Unsurprisingly, these Hitler apologists have recently focused their propaganda efforts on college campuses, looking to deceive a new generation that never saw the Third Reich firsthand. This fall, college newspapers across the country received a full-page advertisement--looking suspiciously like a news feature--explaining how the PC thought police was preventing academic debate about the Holocaust's non-existence, how the photographs, documents and eyewitness accounts proving the obvious in fact prove nothing, how "Zionists and others in the Jewish community" whose "purpose was to drum up world sympathy and political and financial support for Jewish causes" had led "a conspiracy to suppress the truth."
The advertisement closed with an appeal for contributions to the Committee for Open Debate on the Holocaust. "Your contribution to CODOH will be used to disseminate the good news of Holocaust Revisionism," it said.
Some college papers, including The Duke Chronicle and The Michigan Daily, printed the ad. Others, including The Daily Pennsylvanian and The Crimson, did not.
THE CRIMSON has a longstanding policy of defending free speech, even when the content is offensive. Over the years, many controversial arguments on controversial topics (date rape, homosexuality, Israel) have been made on these pages. We have not always agreed with those arguments, but almost always, we have printed them.

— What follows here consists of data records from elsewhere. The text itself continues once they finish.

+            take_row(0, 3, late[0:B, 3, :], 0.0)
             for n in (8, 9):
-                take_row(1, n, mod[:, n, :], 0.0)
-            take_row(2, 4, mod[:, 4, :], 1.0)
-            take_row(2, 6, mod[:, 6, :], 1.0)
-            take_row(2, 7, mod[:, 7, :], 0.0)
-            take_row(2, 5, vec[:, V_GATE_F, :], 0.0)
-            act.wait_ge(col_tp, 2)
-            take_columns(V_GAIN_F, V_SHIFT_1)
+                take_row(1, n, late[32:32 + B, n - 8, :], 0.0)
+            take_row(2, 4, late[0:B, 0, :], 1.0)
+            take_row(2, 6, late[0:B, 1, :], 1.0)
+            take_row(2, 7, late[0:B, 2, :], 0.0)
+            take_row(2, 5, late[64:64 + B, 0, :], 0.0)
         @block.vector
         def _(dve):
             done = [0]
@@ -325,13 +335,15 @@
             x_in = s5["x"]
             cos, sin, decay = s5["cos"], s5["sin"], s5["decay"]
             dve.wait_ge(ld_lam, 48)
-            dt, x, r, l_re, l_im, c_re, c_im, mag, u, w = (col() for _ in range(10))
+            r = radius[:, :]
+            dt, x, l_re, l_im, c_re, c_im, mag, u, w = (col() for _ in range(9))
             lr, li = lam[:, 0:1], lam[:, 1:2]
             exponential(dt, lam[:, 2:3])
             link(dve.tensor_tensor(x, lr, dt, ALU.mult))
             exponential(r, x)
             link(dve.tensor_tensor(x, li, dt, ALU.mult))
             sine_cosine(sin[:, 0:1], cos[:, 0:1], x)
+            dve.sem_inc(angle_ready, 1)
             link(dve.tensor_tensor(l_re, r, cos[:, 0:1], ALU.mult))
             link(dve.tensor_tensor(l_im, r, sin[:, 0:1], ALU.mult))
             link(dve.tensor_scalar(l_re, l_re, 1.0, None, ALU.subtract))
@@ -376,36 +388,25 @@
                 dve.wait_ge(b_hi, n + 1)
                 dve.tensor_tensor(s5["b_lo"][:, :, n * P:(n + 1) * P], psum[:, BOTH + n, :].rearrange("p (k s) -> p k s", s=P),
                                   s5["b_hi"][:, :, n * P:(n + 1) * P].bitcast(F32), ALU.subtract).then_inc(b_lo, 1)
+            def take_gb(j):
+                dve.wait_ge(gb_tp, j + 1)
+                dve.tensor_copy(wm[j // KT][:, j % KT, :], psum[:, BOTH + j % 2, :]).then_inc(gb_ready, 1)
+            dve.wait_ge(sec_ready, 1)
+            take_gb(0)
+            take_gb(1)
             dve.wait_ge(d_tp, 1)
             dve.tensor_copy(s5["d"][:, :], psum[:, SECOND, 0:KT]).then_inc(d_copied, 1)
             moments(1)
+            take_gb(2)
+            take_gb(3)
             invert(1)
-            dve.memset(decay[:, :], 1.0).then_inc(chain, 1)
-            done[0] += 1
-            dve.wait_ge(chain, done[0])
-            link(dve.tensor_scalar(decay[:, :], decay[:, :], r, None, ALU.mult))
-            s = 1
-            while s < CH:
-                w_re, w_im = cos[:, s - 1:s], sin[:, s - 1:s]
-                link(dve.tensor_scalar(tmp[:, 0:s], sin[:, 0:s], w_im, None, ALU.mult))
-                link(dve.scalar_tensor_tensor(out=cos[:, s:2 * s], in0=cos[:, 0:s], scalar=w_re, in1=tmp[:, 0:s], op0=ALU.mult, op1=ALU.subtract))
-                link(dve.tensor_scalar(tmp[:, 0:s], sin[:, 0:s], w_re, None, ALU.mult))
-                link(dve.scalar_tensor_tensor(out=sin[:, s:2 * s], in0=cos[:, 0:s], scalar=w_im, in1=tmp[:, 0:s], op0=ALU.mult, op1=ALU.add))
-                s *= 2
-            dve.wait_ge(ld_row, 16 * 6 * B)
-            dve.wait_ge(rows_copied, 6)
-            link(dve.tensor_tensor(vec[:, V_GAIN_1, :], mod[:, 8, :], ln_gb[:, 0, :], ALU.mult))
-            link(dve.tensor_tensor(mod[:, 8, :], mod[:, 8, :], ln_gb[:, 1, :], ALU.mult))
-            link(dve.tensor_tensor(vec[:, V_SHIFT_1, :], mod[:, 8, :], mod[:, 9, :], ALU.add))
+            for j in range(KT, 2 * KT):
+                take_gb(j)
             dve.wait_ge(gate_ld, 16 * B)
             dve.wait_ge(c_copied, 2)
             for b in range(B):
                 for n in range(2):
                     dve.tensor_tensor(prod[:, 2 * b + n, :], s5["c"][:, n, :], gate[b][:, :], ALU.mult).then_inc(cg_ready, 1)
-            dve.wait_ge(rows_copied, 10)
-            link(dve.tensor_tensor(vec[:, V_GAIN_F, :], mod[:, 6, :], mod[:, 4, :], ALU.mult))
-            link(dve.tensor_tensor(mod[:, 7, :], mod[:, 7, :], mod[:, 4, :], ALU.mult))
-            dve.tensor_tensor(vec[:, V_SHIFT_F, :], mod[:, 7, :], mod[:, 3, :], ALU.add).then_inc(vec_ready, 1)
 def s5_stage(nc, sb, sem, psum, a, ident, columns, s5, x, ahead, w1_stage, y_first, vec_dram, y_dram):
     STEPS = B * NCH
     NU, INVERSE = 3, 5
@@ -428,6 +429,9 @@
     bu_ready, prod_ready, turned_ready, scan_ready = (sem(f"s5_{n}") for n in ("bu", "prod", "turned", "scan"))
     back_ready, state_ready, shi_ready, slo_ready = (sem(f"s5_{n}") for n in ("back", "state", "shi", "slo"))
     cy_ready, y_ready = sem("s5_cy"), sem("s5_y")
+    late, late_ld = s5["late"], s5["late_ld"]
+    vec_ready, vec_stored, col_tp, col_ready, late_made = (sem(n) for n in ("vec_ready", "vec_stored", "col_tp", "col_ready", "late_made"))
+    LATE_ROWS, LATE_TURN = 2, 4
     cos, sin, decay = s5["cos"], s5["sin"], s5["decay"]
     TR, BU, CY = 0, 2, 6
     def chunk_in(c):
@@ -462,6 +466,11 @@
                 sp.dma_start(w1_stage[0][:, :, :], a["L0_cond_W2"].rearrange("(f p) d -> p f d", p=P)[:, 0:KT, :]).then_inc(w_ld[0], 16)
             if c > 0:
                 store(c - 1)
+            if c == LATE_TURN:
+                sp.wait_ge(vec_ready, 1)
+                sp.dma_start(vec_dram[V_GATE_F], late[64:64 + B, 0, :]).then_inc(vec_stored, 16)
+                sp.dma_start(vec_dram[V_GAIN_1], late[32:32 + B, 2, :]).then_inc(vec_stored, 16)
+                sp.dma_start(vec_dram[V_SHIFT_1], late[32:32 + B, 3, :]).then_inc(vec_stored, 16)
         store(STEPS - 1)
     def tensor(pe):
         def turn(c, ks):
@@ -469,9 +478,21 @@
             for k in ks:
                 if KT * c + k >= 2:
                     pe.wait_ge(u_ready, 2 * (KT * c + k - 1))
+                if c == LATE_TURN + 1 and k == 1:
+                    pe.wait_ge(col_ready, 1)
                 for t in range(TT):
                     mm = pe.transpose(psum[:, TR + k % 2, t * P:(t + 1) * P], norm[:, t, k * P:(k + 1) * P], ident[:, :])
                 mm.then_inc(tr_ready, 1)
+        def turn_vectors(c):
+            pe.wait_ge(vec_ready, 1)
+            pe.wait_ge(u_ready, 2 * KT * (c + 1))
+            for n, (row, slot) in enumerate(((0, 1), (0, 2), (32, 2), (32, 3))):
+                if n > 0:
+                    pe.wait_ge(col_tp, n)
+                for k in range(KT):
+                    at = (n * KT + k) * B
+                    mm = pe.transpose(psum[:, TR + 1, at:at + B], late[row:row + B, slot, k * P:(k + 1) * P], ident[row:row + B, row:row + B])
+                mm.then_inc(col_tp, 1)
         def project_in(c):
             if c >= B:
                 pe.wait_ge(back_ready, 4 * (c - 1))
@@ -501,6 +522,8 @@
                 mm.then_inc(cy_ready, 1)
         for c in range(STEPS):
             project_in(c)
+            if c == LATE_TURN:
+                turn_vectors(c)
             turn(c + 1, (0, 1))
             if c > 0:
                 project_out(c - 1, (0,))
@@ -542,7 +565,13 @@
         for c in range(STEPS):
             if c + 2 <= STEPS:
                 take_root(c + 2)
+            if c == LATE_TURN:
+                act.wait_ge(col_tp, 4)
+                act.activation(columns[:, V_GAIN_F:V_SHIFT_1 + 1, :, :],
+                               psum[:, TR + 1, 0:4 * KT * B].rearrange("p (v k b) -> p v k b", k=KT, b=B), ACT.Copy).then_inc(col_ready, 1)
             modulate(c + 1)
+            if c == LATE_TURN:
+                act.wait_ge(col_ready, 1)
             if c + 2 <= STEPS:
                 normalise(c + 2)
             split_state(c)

At the same time, we are a private newspaper, and as such we reserve the right to impose internal restrictions on what we will and will not print. Content matters. By choosing not to run an ad, or an editorial for that matter, we are not imposing censorship; we are simply refusing to offer our privately-owned assets--our printing press, our circulation network, our readership, our limited number of pages, and the name of The Harvard Crimson--to that material.
WE DON'T REJECT many advertisements. Then again, we don't get offered too many blatantly false ads from blatant anti-semites. (According to the Anti-Defamation League, CODOH was co-founded by Bradley R. Smith, the writer of the ad, and by a known member of an American Neo-Nazi Party.) We're not talking about a controversial argument based on questionable facts. We're talking about vicious propaganda based on utter bullshit that has been discredited time and time again by legitimate scholars of diverse ideological persuasions.
CODOH is free to pour their $700 into copying machines. They can print up flyers and hawk them around Harvard Square to their heart's content. In fact, the Square is occasionally graced by Lyndon LaRouche supporters distributing eye-opening ideas about Jewish conspiracies, and we don't do anything to stop them.
But we are under no obligation to run CODOH's hateful nonsense beneath the banner of The Harvard Crimson. We feel that providing CODOH a forum to promulgate malicious falsehoods in the name of "open debate" would represent an abdication of our editorial responsibility.
Ultimately, the problem with the ad, l ike the movement from whence it came, is not simply that it is moronic and false. CODOH's rhetoric, unlike equally silly claims that two times two is six, seeks to propagate hatred against Jews; that is why it has to put on the moronic and false charade. We would no more run this ad that we would run an ad reading "Niggers die." Let Gnomon Copies handle that one, thank you.
The fact that the ad we received chose to veil its message does not make it any more appropriate for our printing press. Simply put: We do not print just anything, and we do not intend to prostitute this newspaper to "disseminate the good news" of lies and hatred. There may be borderline cases for this rule, but this ad was not one of them.